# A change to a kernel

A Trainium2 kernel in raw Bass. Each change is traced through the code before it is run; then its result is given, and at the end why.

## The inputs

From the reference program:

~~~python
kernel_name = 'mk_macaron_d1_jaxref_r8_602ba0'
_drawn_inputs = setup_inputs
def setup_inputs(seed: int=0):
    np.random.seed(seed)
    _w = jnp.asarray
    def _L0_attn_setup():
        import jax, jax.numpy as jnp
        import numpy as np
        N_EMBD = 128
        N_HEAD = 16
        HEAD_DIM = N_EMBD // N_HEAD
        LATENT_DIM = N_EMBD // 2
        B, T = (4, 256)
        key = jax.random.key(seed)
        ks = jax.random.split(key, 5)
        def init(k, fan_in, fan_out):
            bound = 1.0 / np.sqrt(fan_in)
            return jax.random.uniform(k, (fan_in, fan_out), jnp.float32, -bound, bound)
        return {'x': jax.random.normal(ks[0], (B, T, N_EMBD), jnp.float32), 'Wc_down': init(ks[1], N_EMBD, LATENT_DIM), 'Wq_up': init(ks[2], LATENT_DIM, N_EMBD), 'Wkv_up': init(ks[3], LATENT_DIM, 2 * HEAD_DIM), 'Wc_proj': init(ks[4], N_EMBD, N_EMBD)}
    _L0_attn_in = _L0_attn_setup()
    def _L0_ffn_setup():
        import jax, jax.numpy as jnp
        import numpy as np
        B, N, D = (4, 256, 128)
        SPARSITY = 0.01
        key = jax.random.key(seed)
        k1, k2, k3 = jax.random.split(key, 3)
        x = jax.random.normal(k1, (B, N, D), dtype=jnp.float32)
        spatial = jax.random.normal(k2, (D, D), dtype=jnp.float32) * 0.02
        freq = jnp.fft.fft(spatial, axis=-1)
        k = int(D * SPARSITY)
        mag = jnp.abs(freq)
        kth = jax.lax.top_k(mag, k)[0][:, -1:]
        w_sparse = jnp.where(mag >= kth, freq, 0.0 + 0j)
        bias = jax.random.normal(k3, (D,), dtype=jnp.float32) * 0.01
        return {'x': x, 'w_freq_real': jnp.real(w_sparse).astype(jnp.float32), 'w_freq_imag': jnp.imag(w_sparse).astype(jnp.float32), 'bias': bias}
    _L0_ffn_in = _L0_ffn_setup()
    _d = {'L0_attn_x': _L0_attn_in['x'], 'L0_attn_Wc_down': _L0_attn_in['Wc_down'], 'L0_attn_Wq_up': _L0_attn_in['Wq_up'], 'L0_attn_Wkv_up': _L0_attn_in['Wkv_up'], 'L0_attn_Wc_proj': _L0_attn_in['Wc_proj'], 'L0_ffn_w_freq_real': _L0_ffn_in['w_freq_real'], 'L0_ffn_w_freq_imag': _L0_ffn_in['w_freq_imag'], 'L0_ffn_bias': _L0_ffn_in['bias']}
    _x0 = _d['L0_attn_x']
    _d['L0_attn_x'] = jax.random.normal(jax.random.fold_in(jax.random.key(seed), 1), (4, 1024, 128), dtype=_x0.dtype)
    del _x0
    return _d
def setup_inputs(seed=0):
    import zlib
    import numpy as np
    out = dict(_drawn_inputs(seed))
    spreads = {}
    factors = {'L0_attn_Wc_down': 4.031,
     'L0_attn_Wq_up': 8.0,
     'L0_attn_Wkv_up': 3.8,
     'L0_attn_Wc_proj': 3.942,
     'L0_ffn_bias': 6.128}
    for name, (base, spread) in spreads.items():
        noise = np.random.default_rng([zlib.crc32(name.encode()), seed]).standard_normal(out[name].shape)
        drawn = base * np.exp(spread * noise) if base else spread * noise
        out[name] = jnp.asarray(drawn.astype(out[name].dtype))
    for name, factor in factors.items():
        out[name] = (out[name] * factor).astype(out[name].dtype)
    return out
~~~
__________
● **Task to complete**
Reply with the number of lines above in which the word "split" appears, and with nothing else.

● **Response below**
2